Alice had not yet read anything about watermelons, but she nodded anyway.

“What else do you read?”

“Oh, old stuff, mostly.”

They sat without speaking for a while, the man eating his ice cream and Alice pretending to read her book. Two joggers in a row gave them a second glance as they passed. Alice knew who he was—she’d known the moment he sat down, turning her cheeks watermelon pink—but in her astonishment she could only continue staring, like a studious little garden gnome, at the impassable pages that lay open in her lap. They might as well have been made of concrete.

“So,” said the man, rising. “What’s your name?”

“Alice.”

“Who likes old stuff. See you around.”

*

The next Sunday, she was sitting in the same spot, trying to read another book, this one about an angry volcano and a flatulent king.

“You,” he said.

“Alice.”

“Alice. What are you reading that for? I thought you wanted to be a writer.”

“Who said that?”

“Didn’t you?”

His hand shook a little as he broke off a square of chocolate and held it out.

“Thank you,” said Alice.

“You’re velcome,” he replied.

Biting into her chocolate, Alice gave him a quizzical look. “Don’t you know that joke? A man flying into Honolulu says to the guy in the seat next to him, ‘Excuse me, how do you pronounce it? Hawaii or Havaii?’ ‘Havaii,’ says the other guy. ‘Thank you,’ says the first guy. And the other guy says, ‘You’re velcome.’

Still chewing, Alice laughed. “Is that a Jewish joke?”

The writer crossed his legs and folded his hands in his lap. “What do you think?”

*

The third Sunday, he bought two cones from Mister Softee and offered her one. Alice accepted it, as she had done with the chocolate, because it was beginning to drip and in any case multiple-Pulitzer Prize winners don’t go around poisoning people.

They ate their ice cream and watched a pair of pigeons peck at a straw. Alice, whose blue sandals matched the zigzags on her dress, flexed a foot idly in the sun.

“So. Miss Alice. Are you game?”

She looked at him.

He looked at her.

Alice laughed.

“Are you game?” he repeated.

Turning back to her cone: “Well, no reason not to be, I guess.”

The writer got up to throw his napkin away and came back to her. “There are plenty of reasons not to be.”

 

They sat without speaking for a while, the man eating his ice cream and Alice pretending to read her book.

 

Alice squinted up at him and smiled.

“How old are you?”

“Twenty-five.”

“Boyfriend?”

She shook her head.

“Job?”

“I’m an editorial assistant. At Gryphon.”

Hands in his pockets, he lifted his chin slightly and seemed to conclude this made sense.

“All right. Shall we take a walk together next Saturday?”

Alice nodded.

“Here at four?”

She nodded again.

“I should take your number. In case something comes up.”

While another jogger slowed to look at him, Alice wrote it down on the bookmark that had come with her book.

“You’ve lost your place,” said the writer.

“That’s okay,” said Alice.

*

On Saturday, it rained. Alice was sitting on the checkered floor of her bathroom, trying to screw tight her broken toilet seat with a butter knife, when her cell phone beeped: CALLER ID BLOCKED.

“Hello Alice? It’s Mister Softee. Where are you?”

“At home.”

“Where is that?”

“Eighty-Fifth and Broadway.”

“Oh, right around the corner. We could string up a couple of tin cans.”
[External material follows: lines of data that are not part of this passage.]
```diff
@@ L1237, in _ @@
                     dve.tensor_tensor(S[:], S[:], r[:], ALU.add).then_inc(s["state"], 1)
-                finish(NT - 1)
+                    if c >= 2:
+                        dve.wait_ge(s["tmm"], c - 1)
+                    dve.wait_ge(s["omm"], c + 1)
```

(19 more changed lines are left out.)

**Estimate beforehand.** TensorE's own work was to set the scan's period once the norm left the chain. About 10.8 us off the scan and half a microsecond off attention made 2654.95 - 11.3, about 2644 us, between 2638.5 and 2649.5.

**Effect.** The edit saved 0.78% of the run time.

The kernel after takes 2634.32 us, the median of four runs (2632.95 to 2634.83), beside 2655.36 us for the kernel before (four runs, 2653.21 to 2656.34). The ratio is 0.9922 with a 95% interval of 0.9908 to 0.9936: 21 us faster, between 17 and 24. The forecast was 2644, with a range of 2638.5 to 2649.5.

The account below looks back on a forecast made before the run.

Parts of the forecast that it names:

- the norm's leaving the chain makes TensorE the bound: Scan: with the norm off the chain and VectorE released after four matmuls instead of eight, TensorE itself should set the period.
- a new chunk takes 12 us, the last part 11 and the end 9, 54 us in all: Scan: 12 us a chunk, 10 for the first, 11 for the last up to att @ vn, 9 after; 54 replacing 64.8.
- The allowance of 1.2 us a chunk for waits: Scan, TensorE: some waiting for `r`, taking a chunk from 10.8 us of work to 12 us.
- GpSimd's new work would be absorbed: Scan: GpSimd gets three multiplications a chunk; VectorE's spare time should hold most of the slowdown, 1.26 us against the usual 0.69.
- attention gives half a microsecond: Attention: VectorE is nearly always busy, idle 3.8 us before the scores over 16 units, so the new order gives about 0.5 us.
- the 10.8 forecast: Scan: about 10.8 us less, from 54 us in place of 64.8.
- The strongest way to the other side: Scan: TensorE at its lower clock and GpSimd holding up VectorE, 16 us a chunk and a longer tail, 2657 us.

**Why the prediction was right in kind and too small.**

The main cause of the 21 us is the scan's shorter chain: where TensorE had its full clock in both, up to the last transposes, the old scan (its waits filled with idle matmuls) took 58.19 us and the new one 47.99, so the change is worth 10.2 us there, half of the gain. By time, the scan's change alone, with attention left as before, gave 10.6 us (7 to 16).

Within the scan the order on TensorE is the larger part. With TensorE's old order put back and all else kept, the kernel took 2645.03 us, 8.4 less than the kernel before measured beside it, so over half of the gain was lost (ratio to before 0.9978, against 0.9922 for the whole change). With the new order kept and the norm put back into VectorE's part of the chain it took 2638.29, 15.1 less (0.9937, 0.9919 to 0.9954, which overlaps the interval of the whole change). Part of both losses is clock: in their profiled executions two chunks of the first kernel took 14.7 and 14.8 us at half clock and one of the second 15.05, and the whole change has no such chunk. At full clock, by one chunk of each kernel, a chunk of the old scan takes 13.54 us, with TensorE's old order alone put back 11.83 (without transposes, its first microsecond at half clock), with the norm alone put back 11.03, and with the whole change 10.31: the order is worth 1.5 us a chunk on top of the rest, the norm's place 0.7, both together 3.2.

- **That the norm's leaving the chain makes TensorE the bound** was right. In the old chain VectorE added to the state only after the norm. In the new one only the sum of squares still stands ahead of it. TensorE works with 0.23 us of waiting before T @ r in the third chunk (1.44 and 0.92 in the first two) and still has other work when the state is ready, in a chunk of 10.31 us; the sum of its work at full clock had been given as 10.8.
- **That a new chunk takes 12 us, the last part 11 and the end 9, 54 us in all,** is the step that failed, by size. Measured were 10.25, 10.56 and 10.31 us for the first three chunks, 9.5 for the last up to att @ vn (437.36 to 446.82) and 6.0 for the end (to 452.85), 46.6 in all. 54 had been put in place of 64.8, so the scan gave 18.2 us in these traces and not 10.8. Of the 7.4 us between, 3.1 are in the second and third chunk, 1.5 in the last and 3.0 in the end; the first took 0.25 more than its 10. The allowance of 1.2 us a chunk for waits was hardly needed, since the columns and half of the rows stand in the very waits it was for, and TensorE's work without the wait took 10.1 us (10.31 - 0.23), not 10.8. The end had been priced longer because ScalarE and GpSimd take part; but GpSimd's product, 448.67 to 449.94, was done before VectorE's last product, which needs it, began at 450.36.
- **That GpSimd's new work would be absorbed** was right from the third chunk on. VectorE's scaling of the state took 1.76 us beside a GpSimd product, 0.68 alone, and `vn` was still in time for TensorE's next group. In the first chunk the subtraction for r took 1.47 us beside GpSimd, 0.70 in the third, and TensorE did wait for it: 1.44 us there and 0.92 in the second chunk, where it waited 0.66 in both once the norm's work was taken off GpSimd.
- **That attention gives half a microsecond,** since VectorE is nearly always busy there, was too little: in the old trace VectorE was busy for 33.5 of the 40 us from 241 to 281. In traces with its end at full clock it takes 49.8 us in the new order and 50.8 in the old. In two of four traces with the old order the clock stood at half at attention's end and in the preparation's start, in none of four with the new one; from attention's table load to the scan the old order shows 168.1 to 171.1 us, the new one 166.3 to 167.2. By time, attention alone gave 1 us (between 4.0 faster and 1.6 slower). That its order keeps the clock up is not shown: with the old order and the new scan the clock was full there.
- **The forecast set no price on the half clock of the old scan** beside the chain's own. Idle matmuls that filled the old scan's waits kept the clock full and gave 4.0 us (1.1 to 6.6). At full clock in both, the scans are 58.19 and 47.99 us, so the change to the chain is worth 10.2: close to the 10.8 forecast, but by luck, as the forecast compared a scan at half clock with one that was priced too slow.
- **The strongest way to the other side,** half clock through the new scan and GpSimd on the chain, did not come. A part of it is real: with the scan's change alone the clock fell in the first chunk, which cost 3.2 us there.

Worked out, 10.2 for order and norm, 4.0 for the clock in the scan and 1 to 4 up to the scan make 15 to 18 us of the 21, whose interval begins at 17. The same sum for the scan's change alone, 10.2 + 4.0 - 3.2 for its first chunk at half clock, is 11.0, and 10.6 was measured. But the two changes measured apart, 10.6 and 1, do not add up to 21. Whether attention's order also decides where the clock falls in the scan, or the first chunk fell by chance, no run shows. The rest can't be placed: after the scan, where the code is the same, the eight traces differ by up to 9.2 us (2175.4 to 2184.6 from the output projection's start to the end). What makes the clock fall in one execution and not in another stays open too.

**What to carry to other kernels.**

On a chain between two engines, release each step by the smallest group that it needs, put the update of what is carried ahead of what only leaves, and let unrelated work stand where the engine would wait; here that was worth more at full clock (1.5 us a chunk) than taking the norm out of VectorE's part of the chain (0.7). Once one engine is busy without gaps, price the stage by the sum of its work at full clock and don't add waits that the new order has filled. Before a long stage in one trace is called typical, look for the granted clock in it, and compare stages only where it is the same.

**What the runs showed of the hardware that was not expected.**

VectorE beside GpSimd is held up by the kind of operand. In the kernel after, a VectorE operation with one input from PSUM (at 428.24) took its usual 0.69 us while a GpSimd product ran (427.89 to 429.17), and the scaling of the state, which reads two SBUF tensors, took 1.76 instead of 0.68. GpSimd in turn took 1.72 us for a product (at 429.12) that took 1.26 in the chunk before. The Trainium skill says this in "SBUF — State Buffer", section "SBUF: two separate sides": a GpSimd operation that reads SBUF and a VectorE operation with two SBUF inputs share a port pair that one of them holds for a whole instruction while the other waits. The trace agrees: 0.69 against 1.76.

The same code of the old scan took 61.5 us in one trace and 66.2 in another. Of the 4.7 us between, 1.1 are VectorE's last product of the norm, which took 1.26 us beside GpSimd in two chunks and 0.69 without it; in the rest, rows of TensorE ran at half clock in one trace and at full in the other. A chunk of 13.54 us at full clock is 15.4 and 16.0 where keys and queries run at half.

Alice pictured a string, bowing like a giant jump rope over Amsterdam, trembling between them whenever they spoke.

“So, Miss Alice. What should we do? Would you like to come here, and talk a while? Or should we take a walk together another day?”

“I’ll come there.”

“You’ll come here. Very good. Four thirty?”
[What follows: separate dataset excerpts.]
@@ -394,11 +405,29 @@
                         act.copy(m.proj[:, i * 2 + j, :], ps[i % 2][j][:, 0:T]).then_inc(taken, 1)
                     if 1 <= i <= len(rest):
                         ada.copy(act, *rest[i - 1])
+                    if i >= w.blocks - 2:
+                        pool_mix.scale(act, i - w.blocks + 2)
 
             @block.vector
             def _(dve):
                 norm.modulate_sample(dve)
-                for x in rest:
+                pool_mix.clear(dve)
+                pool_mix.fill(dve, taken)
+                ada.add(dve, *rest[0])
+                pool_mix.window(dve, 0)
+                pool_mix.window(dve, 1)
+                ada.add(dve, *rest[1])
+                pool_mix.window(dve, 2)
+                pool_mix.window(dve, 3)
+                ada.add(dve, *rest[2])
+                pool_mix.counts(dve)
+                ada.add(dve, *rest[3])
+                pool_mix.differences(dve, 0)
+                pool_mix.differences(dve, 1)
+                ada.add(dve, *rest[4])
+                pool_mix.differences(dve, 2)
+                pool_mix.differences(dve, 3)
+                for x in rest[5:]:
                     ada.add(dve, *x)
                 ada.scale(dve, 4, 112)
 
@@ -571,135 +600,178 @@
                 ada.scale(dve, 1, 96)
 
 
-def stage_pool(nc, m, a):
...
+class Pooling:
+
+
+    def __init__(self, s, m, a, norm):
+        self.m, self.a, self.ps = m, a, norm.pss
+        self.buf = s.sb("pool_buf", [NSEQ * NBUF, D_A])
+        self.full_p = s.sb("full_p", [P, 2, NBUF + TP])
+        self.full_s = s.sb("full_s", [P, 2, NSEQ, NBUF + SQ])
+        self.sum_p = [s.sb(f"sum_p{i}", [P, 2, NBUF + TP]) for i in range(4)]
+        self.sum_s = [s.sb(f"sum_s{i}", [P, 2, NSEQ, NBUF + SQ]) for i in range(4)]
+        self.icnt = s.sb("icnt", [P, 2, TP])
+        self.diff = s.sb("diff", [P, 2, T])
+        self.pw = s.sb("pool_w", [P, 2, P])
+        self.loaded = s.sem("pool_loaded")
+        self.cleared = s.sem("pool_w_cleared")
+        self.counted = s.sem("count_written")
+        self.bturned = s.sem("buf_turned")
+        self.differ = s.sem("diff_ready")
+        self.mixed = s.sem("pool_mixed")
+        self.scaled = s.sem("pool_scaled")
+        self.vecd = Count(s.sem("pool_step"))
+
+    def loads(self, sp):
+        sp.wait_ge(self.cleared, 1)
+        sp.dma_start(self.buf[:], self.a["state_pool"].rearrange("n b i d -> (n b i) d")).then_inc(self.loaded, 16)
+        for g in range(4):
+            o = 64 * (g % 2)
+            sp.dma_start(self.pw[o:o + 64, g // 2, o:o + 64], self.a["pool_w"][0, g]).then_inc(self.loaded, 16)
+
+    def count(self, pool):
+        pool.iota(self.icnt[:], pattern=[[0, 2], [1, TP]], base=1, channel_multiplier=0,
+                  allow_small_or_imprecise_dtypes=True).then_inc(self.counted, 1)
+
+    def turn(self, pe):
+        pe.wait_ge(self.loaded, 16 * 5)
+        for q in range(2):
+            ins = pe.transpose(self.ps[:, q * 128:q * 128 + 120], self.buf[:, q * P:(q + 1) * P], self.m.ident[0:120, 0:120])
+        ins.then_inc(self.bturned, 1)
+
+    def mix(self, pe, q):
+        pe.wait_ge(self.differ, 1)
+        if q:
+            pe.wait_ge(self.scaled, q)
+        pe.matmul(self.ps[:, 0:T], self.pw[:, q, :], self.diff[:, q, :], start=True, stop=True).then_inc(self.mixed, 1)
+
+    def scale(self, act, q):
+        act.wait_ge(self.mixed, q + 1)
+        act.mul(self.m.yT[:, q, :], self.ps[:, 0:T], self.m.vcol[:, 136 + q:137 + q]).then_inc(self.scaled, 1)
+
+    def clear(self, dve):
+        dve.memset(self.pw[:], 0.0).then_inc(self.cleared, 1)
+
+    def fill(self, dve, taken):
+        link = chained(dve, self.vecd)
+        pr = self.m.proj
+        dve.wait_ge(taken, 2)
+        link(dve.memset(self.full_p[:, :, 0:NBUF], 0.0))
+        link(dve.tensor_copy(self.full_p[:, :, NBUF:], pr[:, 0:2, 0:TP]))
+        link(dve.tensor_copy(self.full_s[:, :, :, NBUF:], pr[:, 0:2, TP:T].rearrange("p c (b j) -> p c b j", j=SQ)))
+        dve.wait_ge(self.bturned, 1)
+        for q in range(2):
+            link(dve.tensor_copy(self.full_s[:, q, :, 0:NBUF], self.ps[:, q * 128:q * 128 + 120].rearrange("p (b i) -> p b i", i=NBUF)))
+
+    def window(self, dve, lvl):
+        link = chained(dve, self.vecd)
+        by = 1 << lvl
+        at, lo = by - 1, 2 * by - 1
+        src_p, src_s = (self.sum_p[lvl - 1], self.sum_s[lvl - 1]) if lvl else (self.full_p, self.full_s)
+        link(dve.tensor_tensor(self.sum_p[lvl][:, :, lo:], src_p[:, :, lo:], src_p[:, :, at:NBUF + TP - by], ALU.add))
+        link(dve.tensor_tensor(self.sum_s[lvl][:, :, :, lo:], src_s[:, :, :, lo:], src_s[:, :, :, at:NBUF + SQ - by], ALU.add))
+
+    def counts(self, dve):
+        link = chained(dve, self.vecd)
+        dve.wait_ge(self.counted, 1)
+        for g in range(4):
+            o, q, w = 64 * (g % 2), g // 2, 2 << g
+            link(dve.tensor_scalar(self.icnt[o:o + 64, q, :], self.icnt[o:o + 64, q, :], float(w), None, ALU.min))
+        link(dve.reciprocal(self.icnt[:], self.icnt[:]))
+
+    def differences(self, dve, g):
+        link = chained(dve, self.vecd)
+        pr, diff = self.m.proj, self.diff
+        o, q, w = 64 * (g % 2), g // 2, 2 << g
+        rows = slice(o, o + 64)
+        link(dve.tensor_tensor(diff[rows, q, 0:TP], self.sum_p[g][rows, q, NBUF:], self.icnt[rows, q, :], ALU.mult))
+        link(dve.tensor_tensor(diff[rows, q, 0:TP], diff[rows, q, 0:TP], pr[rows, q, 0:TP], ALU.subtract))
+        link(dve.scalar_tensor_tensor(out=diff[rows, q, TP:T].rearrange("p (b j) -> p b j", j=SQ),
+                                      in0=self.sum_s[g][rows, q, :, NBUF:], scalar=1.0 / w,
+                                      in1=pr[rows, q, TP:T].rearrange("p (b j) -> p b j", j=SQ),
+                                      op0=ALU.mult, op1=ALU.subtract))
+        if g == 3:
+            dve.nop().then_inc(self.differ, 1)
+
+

Alice wrote the address down on a piece of junk mail. Then she put a hand over her mouth and waited.

“Actually, let’s say five. See you here at five?”

*

The rain flooded the crosswalks and soaked her feet. The cabs churning a spray up Amsterdam seemed to be traveling much faster than they did when it was dry. While his doorman made room for her by pressing himself into a cruciform position, Alice entered purposefully: long strides, blowing out her cheeks, shaking out her umbrella. The elevator was plated top to bottom with warped brass. Either the floors it climbed were very tall or the elevator was moving very slowly, because she had plenty of time to frown at her infinite funhouse reflections and to worry more than a little about what was going to happen next.

When the elevator doors opened, there was a hallway containing six more gray doors. She was about to knock on the first door she came to when another door, on the other side of the elevator, opened a crack and a hand came through, holding a glass.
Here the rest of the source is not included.